**Task instructions**. Records follow. Copy every line with "before".

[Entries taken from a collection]

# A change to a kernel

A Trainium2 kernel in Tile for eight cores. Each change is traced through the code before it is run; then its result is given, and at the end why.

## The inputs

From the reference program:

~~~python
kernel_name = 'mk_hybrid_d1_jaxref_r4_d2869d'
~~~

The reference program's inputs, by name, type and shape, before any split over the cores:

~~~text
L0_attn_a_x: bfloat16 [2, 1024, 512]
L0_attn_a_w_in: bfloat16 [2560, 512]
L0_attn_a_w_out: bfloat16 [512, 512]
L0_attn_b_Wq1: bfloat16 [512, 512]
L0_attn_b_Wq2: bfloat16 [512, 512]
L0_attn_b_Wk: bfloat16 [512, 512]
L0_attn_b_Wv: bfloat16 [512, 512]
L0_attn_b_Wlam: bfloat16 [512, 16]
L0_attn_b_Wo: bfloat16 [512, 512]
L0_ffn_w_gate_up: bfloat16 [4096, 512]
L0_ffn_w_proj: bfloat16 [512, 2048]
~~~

**Solution to the problem**.
A Trainium2 kernel in Tile for eight cores. Each change is traced through the code before it is run; then its result is given, and at the end why.
The reference program's inputs, by name, type and shape, before any split over the cores:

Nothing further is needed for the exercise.